Qualquer lei no Brasil, qualquer que seja, ela é produto de diferentes visões. Ela nunca vai representar fielmente a opinião ou a visão de um determinado setor. Nesse sentido, é a beleza da democracia.

Você tem que construir algo que faça sentido jurídico, sentido político, sentido social, mas que de alguma forma contemple determinadas visões a partir do que, na minha visão, deve ser o interesse público final, não o interesse do setor que está tentando influenciar, mas como fazer um mix disso que garanta o interesse público.

E como isso se deu ao longo das discussões do PL 2630?

O PL 2630 passou por inúmeras consultas públicas, passou por um extenso debate, então eu considero que é um equívoco de alguns setores dizerem que não houve debate suficiente em torno do que estava sendo proposto ali.

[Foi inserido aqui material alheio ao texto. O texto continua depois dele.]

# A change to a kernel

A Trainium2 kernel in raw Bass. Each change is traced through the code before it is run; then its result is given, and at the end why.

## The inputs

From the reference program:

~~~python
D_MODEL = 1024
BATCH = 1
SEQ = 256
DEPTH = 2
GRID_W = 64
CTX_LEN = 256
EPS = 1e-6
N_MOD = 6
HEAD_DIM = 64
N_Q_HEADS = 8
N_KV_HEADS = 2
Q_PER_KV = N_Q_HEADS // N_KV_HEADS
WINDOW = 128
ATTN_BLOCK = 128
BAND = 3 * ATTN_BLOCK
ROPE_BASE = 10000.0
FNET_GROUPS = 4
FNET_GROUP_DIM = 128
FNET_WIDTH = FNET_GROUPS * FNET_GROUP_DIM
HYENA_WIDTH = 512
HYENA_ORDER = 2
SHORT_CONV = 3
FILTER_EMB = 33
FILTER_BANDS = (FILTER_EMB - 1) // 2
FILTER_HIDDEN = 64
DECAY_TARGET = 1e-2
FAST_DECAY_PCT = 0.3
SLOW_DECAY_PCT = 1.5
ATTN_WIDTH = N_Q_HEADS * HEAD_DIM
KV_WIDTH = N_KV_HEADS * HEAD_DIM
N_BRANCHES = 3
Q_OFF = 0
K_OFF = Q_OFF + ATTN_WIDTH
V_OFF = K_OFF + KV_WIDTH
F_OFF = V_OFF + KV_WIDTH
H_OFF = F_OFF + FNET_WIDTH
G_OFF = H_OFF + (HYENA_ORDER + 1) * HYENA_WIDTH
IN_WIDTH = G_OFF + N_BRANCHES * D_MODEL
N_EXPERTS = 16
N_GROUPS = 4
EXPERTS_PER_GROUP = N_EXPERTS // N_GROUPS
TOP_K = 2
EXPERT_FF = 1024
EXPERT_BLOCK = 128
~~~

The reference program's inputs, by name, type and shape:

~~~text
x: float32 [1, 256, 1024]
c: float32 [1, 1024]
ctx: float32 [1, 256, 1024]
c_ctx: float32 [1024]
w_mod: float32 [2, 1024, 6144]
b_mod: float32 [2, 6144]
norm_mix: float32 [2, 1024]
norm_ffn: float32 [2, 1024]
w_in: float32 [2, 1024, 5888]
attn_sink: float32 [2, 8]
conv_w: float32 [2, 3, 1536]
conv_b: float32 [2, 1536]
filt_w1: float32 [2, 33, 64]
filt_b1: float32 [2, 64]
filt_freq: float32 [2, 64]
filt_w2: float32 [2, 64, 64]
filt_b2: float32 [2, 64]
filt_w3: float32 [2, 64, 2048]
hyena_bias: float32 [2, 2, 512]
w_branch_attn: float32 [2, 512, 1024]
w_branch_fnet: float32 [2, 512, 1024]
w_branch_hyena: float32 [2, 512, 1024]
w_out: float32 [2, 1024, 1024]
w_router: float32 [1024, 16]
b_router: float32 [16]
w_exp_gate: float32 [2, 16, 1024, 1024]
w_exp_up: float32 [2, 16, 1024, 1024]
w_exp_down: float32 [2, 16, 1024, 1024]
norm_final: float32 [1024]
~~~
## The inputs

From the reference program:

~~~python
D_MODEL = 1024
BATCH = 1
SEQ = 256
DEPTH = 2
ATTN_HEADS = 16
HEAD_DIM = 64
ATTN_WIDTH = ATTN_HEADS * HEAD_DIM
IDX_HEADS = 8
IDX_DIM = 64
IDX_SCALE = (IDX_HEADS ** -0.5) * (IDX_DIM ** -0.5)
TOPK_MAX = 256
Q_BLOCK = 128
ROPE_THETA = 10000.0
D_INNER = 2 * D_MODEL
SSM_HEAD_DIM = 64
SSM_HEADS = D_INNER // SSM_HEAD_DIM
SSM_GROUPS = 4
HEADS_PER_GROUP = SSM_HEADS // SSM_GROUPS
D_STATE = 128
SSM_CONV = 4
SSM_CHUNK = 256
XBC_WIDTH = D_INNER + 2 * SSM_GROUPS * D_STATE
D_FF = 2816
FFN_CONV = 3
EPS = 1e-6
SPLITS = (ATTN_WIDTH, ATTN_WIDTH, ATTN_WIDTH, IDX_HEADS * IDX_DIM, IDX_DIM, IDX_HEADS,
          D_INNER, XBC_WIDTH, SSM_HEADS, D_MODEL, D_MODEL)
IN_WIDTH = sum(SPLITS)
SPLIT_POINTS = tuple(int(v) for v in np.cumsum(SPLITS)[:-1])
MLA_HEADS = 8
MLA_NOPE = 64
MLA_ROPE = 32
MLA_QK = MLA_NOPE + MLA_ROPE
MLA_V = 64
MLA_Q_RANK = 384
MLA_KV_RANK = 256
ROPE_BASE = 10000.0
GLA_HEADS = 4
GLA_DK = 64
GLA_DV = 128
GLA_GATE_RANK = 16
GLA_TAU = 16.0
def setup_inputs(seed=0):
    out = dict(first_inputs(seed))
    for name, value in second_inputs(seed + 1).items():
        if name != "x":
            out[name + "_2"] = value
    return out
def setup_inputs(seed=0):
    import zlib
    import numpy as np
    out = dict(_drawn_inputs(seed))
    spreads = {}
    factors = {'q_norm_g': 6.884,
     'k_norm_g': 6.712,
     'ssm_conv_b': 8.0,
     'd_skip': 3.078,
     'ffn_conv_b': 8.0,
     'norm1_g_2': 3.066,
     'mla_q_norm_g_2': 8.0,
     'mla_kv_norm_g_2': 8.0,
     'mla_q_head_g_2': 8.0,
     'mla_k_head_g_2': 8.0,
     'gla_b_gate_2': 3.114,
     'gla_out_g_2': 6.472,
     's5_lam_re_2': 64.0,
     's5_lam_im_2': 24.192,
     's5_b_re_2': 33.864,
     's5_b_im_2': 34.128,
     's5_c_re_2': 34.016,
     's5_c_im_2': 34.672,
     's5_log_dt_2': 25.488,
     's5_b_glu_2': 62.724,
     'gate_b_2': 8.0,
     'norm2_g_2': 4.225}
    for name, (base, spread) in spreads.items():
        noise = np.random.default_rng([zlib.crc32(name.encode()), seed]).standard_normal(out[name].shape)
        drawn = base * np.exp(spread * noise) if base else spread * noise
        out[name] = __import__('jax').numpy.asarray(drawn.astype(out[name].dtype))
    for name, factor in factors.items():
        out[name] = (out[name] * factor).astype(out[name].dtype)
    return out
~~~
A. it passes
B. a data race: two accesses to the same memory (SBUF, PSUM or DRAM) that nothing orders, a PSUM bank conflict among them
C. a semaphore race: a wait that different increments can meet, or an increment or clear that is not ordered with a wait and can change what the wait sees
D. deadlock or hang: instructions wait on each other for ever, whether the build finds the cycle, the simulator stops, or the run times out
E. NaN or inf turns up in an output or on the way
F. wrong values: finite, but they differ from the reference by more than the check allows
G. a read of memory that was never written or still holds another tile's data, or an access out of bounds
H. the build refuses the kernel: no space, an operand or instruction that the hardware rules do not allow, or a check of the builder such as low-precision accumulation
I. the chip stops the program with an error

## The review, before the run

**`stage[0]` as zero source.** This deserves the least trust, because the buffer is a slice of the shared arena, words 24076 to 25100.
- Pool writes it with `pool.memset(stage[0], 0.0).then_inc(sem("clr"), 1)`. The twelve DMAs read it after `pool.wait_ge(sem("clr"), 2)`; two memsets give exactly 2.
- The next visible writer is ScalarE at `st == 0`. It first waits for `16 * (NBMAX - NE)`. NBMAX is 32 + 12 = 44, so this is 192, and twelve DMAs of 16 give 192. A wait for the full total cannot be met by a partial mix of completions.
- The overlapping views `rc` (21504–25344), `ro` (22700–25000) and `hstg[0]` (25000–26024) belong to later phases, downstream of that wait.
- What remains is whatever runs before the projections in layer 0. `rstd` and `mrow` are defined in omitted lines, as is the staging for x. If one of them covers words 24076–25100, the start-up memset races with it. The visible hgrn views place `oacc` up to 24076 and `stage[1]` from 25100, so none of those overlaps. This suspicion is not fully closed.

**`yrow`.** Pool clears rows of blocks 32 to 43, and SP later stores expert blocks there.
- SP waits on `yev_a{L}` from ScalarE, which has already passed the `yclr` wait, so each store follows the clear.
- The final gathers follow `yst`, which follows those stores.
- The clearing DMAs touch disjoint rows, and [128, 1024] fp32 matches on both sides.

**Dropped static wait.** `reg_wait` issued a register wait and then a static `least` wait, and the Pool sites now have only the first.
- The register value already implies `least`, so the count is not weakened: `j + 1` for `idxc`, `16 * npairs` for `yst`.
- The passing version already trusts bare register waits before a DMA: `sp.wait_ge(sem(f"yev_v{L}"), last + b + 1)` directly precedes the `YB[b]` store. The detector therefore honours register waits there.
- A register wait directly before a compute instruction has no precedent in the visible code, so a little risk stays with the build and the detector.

Determinado setor pode não ter tido sua visão de uma forma majoritária contemplada na versão final do relatório, mas todos foram ouvidos.

O 8 de janeiro muda essa dinâmica e traz outros elementos para o debate que estava sendo realizado no âmbito do 2630, particularmente uma visão de que é preciso responsabilizar as plataformas de rede social pelos conteúdos ilegais, danosos ou criminosos – o termo que for mais adequado.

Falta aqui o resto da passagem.